• Professor Tim Briggs says NHS must “drag back” private sector work
  • More than 30 clinical projects to reduce unwarranted variation will report by December 2018
  • Professor Chris Ham calls Getting It Right First Time “a promising intervention”

Professor Tim Briggs has said the NHS must stop “leaking” £1.4bn to private providers to ensure its survival.

Professor Briggs, who is leading the Getting It Right First Time programme to reduce unwarranted variation in the NHS, said today the service must become more competitive by reducing unwarranted variation, improving efficiency and driving up care standards.

Tim Briggs

‘We have to do things differently and we don’t have a lot of time,’ Tim Briggs said

Tim Briggs

He said: “£1.4bn of our money, taxpayers’ money, which could be used in the NHS is being invested in ‘any qualified provider’.

“We have to compete for that work and get it back to the NHS. That is the way we are going to be solvent.

“We have allowed money to leak away and we have to drag that back into the NHS to make it sustainable.”

Professor Briggs, a leading consultant orthopaedic surgeon, was speaking at a King’s Fund event in London to launch its report into GIRFT, which now covers more than 30 medical and surgical specialties.

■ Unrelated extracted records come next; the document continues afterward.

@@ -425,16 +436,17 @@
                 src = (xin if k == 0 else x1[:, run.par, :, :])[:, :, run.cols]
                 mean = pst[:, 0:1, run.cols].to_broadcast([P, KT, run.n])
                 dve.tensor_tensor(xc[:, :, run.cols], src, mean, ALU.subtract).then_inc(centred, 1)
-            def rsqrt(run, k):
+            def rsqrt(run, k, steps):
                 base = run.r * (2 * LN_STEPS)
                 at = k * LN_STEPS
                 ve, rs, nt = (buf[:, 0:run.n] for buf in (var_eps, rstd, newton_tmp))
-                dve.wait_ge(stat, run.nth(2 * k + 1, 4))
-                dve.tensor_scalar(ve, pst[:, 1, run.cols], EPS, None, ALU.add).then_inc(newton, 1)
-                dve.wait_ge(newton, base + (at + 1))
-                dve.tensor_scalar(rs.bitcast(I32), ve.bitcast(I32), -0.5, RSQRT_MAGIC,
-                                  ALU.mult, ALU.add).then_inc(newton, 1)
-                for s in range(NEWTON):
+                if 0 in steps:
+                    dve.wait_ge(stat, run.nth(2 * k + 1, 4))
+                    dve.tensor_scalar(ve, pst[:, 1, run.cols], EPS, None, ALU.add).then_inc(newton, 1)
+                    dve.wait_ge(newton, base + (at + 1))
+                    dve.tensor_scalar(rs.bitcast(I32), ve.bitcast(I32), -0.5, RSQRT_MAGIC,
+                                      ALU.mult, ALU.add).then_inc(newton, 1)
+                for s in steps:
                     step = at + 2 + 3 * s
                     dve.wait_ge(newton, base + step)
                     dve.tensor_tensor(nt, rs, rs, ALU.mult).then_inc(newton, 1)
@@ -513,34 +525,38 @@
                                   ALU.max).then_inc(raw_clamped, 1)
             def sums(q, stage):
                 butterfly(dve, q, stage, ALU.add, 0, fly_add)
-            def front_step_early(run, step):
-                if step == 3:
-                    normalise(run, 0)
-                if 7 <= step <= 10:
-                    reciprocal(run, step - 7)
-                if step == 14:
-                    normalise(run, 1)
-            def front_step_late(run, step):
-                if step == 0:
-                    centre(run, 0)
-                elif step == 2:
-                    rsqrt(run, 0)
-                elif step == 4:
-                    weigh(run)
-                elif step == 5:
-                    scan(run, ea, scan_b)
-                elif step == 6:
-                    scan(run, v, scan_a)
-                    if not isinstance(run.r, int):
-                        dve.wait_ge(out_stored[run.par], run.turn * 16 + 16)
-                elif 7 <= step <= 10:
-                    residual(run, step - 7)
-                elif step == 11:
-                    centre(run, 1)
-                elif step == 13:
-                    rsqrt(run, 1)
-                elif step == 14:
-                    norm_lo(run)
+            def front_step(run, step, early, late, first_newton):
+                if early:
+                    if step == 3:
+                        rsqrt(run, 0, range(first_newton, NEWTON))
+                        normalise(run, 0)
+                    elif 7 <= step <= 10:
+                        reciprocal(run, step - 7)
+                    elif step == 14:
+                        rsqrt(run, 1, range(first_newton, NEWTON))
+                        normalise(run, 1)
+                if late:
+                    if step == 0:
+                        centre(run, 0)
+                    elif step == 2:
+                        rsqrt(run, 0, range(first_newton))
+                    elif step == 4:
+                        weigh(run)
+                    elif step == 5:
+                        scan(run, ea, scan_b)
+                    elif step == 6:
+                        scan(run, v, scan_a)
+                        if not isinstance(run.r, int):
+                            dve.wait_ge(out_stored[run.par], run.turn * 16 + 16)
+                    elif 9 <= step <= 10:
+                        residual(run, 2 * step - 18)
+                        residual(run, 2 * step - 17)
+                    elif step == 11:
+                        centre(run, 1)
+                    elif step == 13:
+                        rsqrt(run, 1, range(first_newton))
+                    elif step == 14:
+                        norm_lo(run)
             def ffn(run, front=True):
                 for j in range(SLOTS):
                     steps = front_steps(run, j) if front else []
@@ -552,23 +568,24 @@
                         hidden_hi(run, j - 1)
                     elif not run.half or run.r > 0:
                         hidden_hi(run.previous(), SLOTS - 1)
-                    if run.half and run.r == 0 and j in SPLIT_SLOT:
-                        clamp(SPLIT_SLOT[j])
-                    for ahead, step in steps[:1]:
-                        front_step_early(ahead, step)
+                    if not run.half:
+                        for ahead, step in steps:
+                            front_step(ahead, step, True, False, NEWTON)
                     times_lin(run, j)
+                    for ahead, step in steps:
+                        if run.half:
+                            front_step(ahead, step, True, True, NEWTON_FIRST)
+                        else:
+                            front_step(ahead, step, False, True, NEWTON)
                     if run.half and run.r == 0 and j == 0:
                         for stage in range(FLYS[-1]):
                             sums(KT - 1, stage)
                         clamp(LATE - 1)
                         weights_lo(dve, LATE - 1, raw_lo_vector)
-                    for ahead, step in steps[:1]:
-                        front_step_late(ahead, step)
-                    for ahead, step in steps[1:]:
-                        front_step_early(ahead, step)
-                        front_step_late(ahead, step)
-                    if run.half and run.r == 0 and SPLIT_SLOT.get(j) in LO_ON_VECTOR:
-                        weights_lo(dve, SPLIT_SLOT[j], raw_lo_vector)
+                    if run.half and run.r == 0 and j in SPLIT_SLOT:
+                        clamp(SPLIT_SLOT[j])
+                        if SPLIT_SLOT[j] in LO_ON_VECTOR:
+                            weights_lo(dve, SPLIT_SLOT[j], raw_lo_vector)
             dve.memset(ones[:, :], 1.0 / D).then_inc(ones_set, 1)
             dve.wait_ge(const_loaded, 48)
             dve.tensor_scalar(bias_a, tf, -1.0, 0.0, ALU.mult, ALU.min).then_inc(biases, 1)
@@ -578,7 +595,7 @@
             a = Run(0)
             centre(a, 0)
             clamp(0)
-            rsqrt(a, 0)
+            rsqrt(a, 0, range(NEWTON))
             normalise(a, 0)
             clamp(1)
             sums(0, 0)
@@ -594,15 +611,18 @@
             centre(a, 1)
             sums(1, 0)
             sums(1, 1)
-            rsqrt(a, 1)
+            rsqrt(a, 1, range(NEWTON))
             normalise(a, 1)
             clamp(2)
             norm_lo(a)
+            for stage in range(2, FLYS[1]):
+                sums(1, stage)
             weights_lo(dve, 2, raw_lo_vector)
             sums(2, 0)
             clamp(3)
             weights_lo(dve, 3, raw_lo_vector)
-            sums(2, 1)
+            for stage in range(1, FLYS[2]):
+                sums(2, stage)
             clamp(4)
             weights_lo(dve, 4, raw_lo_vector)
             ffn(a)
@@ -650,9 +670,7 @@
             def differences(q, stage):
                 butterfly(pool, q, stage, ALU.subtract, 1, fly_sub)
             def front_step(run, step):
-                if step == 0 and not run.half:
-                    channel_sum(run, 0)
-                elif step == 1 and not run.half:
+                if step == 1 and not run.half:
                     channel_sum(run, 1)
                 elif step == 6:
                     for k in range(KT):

Every trust is being provided with data to highlight areas of unwarranted variation, poor outcomes for patients and potential savings through better working practices and more efficient use of resources. The GIRFT team follow up initial visits to ensure trusts are achieving results.

Professor Briggs said 25 clinicians have been recruited to date to lead the various work streams and the GIRFT team had been expanded from five to 122.

Eleven projects examining surgical specialties are underway, with the report into general surgery due within six weeks and the remainder within a year.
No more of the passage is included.